Each week kicks off with a staff meeting, where he and his colleagues take turns talking about their plans for the week and where they physically plan to be in the park.
"There's not good (cell) service out in the Bighorn Canyon and so sometimes communication is really tough," he said.
Many times they'll pair up for safety to tackle their duties, which range from checking for invasive mussels on boats coming into the lake to repairing windows and roofs on the historic cabins within the property.
Scheffler's duties vary widely depending on the day or time of year.
In the winter, he spends a lot of time in the office performing safety database updates, coordinating safety checks and trainings, keeping track of fleet vehicle use and writing up proposals for projects years down the line, as well as requesting funding for them. But he definitely gets outside too.
Sometimes, he'll spend a whole day tracking Bighorn Canyon's wild horses.
"We try to monitor see if there's new foals and fillies ... understanding what stallion has what mares and keeping track of all of that," he said. He fills out spreadsheets by hand since there is hardly any wireless service along the horse range.
Other days, he'll check on fences around the park property. Local cattle ranchers are allowed to move their cattle through the area. Sometimes fences get damaged along the way. Rangers make sure there's nowhere the wild horses can get out, outside of their natural habitat.

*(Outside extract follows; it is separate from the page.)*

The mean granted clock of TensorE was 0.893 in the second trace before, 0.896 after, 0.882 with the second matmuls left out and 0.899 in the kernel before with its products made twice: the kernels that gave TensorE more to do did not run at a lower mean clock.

Preservation is at the core of Bighorn Canyon and all 423 National Park Service sites around the country.
Scheffler has learned all sorts of construction skills working on the park's historic buildings, including masonry.
"Luckily for me, I have had bosses and coworkers who are fantastic teachers," he said. "Nearly every skill I have learned has been thanks to the individuals in my park."
He's been able to transfer some of those skills to remodeling his own home, but he tries to change as little as possible about the historic ranches around Bighorn Canyon.
"It's all about maintaining the historical integrity of the building," he said. "If a log is completely rotted out and deteriorated and you can't keep it, we jack up the cabin and keep it in place, pull out the bad log and then replicate that log – the exact parameters – and put in a new one to keep that historical integrity. And then we bring the cabin back down and everything stays where it's at if we did it right."
Over the summer, Scheffler leads Bighorn Canyon's Youth Conservation Corps. Park sites across the country host the eight- to 10-week summer work program for teens. This year his group will be brushing back and clearing trails, as well as helping with maintenance, like mowing grass or weed whacking, around historic structures.
"We do that for two reasons," he said. "One, for fire safety, so that if there happens to be a fire, it doesn't just run right into our buildings; there's a little bit of a buffer there. And then also rattlesnakes are an issue out here, so we keep the grass low where the public will be walking so that they can see the snakes, and they won't be hiding in there."
'You never know'
Scheffler knows how quickly a fire can move. In addition to all his other duties, he's a wildland firefighter. He's helped fight wildfires all across the West, but also close to home.
"Typically it's a lightning strike that starts it," he said. "There's also been sparks that get kicked up on the road, people throwing cigarettes out different things like that. ...You never know when or where it's going to pop up."
That's true for a lot of his plans, and that's the way he likes it.
"I do love just the variety of work that I have here," he said. "I'm not big on the mundane, same thing every day."